Dr. Elena Morris, a cognitive scientist specializing in human-AI interaction, commented on social media: “De Wynter’s paper is a valuable philosophical gut check. We keep moving the goalposts for what counts as ‘intelligent,’ but the underlying critique—that we lack a shared framework—is spot on.” Others, like machine learning engineer Raj Patel, argued that the analogy breaks down because LLMs exhibit emergent capabilities not present in scripted game AI. “The Goat Computer can’t write a sonnet or debug code. LLMs can. That’s a categorical difference,” Patel wrote.

De Wynter addresses emergent capabilities in the paper, pointing out that many so-called emergent behaviors in LLMs are statistical artifacts that disappear under different evaluation methods. He references recent studies showing that tasks believed to require reasoning can be explained by sophisticated pattern-matching. The debate is far from settled, but the paper has succeeded in bringing a classic gaming touchstone into the heart of AI philosophy.

Beyond Satire: Implications for AI Policy and Development

While the paper uses humor and satire, its implications are serious. If the AI industry continues to market and perceive LLMs as having human-like attributes, it could skew regulatory efforts, user trust, and safety assessments. For example, the European Union’s AI Act categorizes systems based on risk, but definitions of “autonomy” and “decision-making” often rely on the same anthropomorphic shortcuts de Wynter critques.

Developers, too, might be misled. A programmer who believes an LLM “understands” a task may rely on it beyond its actual competency, leading to system failures in critical applications. De Wynter advocates for a shift toward “behavioral description without mental state attribution”—describing what a system does rather than what it “thinks” or “intends.” This aligns with a growing movement in AI transparency that pushes for mechanistic interpretability and rigorous evaluation without metaphorical language.

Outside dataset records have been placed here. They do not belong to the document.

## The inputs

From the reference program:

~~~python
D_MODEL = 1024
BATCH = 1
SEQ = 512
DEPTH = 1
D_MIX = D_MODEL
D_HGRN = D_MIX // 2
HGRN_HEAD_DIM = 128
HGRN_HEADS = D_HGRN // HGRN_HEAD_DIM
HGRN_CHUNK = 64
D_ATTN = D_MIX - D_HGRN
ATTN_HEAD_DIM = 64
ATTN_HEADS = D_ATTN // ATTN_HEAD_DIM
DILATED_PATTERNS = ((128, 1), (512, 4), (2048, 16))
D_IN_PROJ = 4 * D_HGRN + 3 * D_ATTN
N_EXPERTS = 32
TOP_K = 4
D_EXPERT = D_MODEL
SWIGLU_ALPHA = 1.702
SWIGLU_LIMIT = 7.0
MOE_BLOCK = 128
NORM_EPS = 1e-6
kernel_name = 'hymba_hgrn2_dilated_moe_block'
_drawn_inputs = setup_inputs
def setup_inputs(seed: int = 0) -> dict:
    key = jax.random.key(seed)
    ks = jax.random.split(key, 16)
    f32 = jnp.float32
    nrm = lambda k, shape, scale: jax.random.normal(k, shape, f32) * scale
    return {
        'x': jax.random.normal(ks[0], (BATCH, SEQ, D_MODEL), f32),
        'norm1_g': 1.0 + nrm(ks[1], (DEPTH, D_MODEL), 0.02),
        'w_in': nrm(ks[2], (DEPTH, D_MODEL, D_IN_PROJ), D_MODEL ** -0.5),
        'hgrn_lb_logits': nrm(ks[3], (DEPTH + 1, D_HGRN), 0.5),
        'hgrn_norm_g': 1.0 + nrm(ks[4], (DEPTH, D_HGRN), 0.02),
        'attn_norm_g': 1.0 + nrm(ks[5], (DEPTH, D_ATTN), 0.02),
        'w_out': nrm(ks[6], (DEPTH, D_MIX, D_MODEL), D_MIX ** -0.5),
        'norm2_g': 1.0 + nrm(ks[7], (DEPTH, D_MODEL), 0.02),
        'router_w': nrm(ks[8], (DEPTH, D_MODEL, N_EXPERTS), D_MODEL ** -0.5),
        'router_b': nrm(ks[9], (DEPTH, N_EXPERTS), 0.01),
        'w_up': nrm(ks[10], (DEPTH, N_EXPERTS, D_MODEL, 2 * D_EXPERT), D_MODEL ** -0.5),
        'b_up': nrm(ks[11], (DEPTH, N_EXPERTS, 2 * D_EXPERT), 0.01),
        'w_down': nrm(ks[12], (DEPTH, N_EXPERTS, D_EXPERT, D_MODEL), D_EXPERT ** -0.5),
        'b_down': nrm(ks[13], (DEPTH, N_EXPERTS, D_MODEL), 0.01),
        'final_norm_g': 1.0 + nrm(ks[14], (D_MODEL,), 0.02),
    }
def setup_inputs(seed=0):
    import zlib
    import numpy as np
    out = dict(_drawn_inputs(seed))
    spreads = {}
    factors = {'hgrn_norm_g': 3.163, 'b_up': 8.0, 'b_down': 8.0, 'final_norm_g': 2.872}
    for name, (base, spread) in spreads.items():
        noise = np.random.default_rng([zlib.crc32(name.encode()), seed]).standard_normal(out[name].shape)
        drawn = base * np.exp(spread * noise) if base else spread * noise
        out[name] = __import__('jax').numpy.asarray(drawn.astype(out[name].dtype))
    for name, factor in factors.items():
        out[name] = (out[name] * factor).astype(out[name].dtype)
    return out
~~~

The paper also touches on the environmental and economic costs of LLMs versus the lightweight Goat Computer. The computing power required to train and run a state-of-the-art LLM is orders of magnitude greater than running a 1999 game AI, yet the gap in genuine “understanding” remains unproven. This, de Wynter suggests, should give the industry pause before rushing toward ever-larger models based solely on the appearance of intelligence.

The Bigger Picture: Understanding vs. Performance

At its core, de Wynter’s paper is not anti-AI. It is a call to arms for clearer language and more rigorous thinking. The Goat Computer is a mirror held up to the AI field, asking it to examine the assumptions embedded in everyday vocabulary. As Windows enthusiasts and gamers know well, impressive performance does not always indicate deep competence; a game can be beaten by an AI that has no idea what a “civilization” is.

Age of Empires II remains a testament to emergent gameplay within bounded rules, something that AI researchers still strive to achieve in virtual environments. Perhaps the most telling moment in the paper comes when de Wynter recounts watching the Goat Computer fail: a villager getting stuck on terrain while a wolf approaches, then abruptly correcting its path at the last second. To a human observer, it looks like a moment of fear and quick thinking. In reality, it is a pathfinding algorithm recalculating a route. “We are too willing,” de Wynter writes, “to mistake the act of watching a good performance for the presence of a performer.”

The paper ends not with a dismissal of LLMs but with a challenge: define what you mean by “human-like,” and then let the Goat Computer apply for membership. Until then, treat your language with the same care you treat your code.